Why Baking Cookies Is a Legitimate Spiritual Gift

Tell people that one of your spiritual gifts is making delicious baked goods and they will give you strange looks.


For a while, I dodged this doctrinal bullet by saying that I had the gift of “early-stage hospitality.” It couldn’t be real hospitality because I didn’t have a fully-stocked kitchen or a house with a guest room. (I’m pretty sure it says somewhere in 1 Corinthians that hospitality requires, at the very least, a Crockpot and a pullout couch.)

When I did an inventory of my spiritual gifts a few years ago with a small group, I classified baking and party planning as sort-of hospitality. Asking difficult questions counted as discernment or wisdom. I wasn’t exactly sure what to do with my professor’s declaration that I have “the spiritual gift of manipulation,” but maybe it was really leadership. Or something.

But what about my sister, who can memorize the names of large masses of children nearly instantly? What about the guy who runs the sound board? What about basically any kind of musician or artist?

I mean, we have to find a way to stretch these abilities into one of the categories found in the Official List from the New Testament, right? Because otherwise, they’re just talents, the inferior, “natural” cousins of abilities given by the Holy Spirit to be used for the glory of God.

Except the Official List view doesn’t seem to be consistent with the rest of Christian theology.

Wendell Berry wrote, “There are no unsacred places; there are only sacred places and desecrated places.” If you’ve ever heard a sermon about how God isn’t just present in church buildings or cathedrals, then you’ve encountered this idea before. Any place can be holy.

Based on 1 Corinthians 10:31, “So, whether you eat or drink, or whatever you do, do all to the glory of God,” we know that worship is not just singing songs or praying. If we are doing our work to the best of our ability, we are bringing glory to God. Any action can be worship.

Although there are certain figures we speak of with the title “saint” because of their contribution to historic Christianity, all believers are considered saints. There aren’t “normal” Christians and then another tier of super-spiritual men and women who have different requirements from God. Any person can be a saint.

Christianity teaches that there isn’t an exclusive list of spiritual places or actions or people. Doesn’t it follow that there shouldn’t be an exclusive list of spiritual gifts?

Holy Spirit

Maybe you’re reading this and saying, “Um, okay. I guess. But…why does it matter?”

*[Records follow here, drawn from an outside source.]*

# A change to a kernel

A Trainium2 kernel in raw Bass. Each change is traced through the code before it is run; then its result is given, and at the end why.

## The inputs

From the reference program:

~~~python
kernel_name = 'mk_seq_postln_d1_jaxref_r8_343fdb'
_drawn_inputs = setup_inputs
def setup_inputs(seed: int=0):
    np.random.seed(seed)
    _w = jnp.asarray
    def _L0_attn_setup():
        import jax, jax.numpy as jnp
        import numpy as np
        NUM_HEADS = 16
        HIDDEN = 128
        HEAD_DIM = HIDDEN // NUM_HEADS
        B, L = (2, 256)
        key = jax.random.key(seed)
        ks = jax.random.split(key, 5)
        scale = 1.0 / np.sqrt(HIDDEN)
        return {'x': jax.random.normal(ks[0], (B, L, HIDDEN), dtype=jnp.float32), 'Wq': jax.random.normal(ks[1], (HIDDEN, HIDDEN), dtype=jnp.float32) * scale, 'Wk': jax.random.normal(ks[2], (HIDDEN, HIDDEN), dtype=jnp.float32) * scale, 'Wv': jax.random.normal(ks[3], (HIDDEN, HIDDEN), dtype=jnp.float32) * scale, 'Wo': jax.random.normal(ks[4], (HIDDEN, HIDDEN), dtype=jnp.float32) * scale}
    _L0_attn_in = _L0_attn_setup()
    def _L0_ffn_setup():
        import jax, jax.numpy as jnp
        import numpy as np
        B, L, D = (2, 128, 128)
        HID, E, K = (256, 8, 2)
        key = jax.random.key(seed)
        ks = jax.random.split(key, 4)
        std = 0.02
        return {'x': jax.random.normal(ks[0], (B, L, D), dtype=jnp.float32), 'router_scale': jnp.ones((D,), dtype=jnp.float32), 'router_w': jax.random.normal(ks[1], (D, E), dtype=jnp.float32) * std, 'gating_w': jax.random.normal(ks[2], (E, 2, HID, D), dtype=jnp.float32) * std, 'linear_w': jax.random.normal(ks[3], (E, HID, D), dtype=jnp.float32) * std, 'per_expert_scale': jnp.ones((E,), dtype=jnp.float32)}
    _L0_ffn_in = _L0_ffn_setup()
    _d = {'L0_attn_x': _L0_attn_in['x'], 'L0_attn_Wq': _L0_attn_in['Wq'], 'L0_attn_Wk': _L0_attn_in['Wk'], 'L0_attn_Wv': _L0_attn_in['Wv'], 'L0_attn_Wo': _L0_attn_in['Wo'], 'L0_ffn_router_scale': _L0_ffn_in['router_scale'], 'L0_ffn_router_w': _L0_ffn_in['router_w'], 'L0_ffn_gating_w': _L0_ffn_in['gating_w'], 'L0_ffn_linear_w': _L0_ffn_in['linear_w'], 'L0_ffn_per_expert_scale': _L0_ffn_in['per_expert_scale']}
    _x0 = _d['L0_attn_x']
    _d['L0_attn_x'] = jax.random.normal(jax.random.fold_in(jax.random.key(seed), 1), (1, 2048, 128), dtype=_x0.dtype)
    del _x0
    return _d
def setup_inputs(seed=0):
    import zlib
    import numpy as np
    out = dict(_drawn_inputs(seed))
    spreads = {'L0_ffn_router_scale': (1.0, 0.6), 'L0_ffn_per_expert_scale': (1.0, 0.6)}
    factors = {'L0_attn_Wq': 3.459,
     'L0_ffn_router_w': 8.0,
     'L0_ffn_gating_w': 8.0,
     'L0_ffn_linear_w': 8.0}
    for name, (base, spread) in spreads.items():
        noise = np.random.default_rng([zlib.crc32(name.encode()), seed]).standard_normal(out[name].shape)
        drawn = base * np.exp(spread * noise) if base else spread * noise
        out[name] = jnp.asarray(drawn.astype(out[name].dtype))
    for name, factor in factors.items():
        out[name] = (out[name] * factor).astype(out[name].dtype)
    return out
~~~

The reason I think this matters isn’t because it’s a major theological issue that will make me storm off in a Protestant fit of sectarianism and start a new denomination. I just want to avoid the damage that the Official List View can cause.

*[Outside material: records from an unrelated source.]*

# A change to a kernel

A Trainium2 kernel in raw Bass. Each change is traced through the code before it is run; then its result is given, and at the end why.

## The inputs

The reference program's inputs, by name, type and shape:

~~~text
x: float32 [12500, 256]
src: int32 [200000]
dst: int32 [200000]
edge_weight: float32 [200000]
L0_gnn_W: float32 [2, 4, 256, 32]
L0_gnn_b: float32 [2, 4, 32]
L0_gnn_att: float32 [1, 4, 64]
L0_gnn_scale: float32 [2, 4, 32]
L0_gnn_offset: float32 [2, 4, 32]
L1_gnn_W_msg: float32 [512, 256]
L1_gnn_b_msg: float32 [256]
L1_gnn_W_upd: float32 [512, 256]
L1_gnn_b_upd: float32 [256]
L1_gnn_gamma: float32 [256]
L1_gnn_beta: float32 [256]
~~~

Because I’ve seen teenagers look at the youth pastor with skepticism when he says that everyone has a spiritual gift, because none of the ones mentioned seem to describe them at all.

I’ve heard a few college students express disappointment that their unique talents were lumped together with a hundred others into the category of “Service” by a spiritual gifts test.

I actually know a lot of people who have found spiritual gift tests helpful. I just couldn't help laughing at the happy dove.

I actually know a lot of people who have found spiritual gift tests helpful. But nothing says “Holy Spirit Certified” like a dove in a time warp.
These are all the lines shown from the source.